Different Chapters of Bankruptcy

Under the Federal Bankruptcy Act, individuals and organizations can file for bankruptcy through one of various chapters. The chapters most frequently used are 7,11, and 13. A Chapter 7 bankruptcy usually leads to full liquidation of a company's assets. Under Chapter 11, the most common form of bankruptcy, the debtor company files a reorganization plan that generally allows it to remain in control of its business and assets while it tries to get back on its feet. Chapter 11 also frees the debtor from the threat of lawsuits by creditors, provided that a majority of the creditors agree on the reorganization plan. Chapter 13 is used by individuals and sole proprietorships. The debtor agrees to pay back as many creditors as possible.

If you get notification that a customer has files for bankruptcy, respond immediately and with a reclaim demand - a document files to recover all or part of what you are owed. This must be filed with the bankruptcy court no later than 20 days after the goods have been delivered.

Your Claim must be Validated

If you are a creditor and file a "proof of claim" to validate debts that are owed in a Chapter 7 proceeding, this shows you expect to be paid back. There is no need to file the document if your customer files for bankruptcy under Chapter 11 and the notice you received is accurate concerning the amount your firm is owed and any collateral the customer might have put up.

Contact with Customer

You can call the customer for information about the bankruptcy case, financial performance, and prospects for payment. Don't call the customer and ask for money after you receive notice of the filing. You can be held in contempt of court or even sent to jail if you pursue a debtor after bankruptcy has been filed.

Secured Collateral

If you did not secure collateral from your customer, as is the case with most business creditors, a bankruptcy filing under Chapter 11 or Chapter 13 gives you a better chance of collecting at least some of what you are owed. If your customer files under Chapter 7, you likely will receive nothing if you are an unsecured creditor.
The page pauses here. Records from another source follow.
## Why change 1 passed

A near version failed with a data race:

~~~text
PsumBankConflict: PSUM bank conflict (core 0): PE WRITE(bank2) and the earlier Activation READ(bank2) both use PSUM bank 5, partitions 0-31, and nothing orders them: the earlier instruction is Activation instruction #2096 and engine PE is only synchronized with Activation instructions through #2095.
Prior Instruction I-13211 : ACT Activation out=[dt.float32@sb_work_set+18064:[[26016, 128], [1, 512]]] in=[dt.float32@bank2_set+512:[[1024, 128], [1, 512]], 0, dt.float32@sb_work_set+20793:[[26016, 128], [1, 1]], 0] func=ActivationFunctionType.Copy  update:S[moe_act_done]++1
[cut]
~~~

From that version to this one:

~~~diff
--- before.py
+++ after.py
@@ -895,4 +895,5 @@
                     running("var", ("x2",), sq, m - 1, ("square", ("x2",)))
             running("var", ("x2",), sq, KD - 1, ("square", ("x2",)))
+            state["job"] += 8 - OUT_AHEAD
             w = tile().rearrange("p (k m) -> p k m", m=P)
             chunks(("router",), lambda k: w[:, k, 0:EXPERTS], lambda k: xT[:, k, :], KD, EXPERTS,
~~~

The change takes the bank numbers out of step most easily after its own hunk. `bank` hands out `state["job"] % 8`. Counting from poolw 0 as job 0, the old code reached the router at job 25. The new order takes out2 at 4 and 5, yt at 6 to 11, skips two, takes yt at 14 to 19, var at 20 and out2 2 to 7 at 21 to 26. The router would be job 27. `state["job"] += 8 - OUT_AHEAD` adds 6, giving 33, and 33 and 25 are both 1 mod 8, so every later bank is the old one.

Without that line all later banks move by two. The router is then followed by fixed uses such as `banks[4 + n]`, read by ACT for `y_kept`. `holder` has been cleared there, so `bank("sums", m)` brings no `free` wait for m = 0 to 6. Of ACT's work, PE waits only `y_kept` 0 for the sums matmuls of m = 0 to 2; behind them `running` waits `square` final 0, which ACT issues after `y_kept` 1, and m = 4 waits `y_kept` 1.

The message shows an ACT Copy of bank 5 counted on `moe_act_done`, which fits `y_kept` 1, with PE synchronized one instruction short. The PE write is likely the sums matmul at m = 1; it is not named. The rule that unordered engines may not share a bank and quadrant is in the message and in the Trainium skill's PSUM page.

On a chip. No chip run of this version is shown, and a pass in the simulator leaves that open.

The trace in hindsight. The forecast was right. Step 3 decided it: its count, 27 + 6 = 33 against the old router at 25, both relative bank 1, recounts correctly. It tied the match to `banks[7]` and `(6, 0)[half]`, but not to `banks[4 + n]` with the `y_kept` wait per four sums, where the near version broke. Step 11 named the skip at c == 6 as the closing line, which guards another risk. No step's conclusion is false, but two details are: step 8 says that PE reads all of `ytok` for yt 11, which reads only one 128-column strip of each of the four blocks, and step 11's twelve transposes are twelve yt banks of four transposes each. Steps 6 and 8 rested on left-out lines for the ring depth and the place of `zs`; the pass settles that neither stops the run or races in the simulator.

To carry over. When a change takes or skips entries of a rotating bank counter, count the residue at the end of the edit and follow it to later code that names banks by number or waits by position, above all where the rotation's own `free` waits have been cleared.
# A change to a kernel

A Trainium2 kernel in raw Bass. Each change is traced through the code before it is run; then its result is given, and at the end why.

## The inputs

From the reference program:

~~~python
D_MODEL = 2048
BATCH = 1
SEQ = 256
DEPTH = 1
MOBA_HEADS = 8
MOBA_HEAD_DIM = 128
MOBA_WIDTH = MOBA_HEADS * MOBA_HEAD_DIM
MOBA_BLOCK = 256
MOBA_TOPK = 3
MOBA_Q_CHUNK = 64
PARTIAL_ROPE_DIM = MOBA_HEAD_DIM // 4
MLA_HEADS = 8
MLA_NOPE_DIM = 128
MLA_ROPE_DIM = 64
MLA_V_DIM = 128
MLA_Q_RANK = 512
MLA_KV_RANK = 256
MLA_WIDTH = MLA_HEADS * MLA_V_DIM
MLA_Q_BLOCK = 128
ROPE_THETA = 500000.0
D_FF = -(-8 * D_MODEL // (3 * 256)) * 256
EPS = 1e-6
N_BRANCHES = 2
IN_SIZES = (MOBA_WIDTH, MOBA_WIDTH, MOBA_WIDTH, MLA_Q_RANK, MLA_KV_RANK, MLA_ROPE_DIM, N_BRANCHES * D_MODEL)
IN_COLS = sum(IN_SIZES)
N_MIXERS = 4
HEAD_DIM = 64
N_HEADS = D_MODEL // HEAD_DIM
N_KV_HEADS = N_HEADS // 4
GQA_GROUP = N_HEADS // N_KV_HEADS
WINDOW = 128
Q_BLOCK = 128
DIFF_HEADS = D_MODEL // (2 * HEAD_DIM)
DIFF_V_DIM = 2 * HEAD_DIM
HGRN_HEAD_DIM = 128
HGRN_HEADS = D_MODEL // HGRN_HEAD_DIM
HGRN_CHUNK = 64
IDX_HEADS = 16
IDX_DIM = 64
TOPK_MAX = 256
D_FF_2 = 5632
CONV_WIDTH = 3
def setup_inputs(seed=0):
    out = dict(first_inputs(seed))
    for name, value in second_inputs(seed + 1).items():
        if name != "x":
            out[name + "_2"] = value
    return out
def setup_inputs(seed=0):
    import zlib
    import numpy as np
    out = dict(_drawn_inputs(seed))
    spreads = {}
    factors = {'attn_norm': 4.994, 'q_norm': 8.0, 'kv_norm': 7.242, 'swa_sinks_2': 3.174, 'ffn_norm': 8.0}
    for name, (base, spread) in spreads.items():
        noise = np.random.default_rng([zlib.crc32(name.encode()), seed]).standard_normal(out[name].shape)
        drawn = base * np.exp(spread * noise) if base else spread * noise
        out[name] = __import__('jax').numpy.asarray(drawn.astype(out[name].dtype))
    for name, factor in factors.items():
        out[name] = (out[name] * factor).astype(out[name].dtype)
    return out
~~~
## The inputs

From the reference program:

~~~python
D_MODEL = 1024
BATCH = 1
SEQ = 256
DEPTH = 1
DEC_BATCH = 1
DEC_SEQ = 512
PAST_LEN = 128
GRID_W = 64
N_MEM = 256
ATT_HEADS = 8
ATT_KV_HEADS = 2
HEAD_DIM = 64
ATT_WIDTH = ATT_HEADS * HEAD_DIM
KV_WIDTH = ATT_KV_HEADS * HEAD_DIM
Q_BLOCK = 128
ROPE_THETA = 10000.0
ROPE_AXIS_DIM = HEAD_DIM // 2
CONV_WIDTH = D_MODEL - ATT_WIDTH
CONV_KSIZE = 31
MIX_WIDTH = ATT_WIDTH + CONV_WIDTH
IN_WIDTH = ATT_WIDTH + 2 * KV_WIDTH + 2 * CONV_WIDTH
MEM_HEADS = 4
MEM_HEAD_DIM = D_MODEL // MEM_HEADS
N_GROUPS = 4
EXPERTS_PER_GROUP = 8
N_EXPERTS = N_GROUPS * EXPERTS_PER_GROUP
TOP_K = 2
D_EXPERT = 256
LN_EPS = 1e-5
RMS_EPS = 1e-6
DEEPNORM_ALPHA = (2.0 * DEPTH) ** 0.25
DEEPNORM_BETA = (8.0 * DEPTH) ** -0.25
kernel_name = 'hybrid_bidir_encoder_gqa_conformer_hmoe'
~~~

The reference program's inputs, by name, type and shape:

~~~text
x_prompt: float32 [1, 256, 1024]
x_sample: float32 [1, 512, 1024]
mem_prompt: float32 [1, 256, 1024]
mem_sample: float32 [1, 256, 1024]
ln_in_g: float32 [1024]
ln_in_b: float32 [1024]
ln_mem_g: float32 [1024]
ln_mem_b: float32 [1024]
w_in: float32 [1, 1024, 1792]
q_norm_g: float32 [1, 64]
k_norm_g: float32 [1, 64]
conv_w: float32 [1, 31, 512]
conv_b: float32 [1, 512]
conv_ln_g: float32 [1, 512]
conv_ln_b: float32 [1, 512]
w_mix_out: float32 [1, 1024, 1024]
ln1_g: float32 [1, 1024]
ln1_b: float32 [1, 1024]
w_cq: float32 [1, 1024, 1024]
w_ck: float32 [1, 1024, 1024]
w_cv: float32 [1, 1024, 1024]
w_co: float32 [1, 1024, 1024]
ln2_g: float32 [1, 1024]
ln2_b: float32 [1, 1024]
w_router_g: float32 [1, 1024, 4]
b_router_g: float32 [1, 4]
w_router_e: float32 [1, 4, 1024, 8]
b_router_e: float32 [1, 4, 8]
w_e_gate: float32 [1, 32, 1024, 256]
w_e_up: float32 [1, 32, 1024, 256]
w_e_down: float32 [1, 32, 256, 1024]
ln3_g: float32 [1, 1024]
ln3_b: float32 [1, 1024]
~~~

A secured creditor could be better off if the customer files under Chapter 7. Sometimes it is best for the creditor if the debtor liquidates quickly. The creditor might have to take some lumps but the value of the collateral will not have a chance to deteriorate.

Important Notices

You should consider attending a creditors' meeting and any court hearings to stay well informed about your chances of repayment. You should also be very attentive to all notices received by mail for discharge or dismissal notices. A notice of discharge in a Chapter 7 bankruptcy case means the liquidation is complete and in a Chapter 11 case it means that the debtor has met all the terms of the reorganization plan. If a case is discharged, you will receive no more payments. A notice of dismissal means that a Chapter 11 reorganization plan has not been followed or that the debtor has committed fraud. If a case is dismissed, you can to after the debtor for the full amount you are owed.

Creditors Committees

In most Chapter 11 cases, a creditors committee is formed. If there is a lot of money at stake, try to get on this committee. If you can join forces with other creditors by getting on this committee, you can save attorney fees and acting as a group raises the chance of getting paid.

Chapter 11 Debtor

If asked to sell to a Chapter 11 debtor, do your homework before making this decision. In some cases, this is the most appropriate decision. If the reorganization plan is viable, you could stand a better chance of collecting what the debtor owes your firm by selling more goods to the debtor and helping the business stay afloat. Most post-bankruptcy sales are cash on delivery. Selling after a Chapter 11 bankruptcy petition can be risky but at least you have the court watching over you and protecting your position.

If your claim is more than $10,000 it's a good idea to consult an attorney. Working through a bankruptcy is not always as bad as the word sounds itself. Information is the key to protecting yourself. Remember that sometimes adding value to the bankruptcy by continuing to provide service to your customer can sometimes result in payment to you.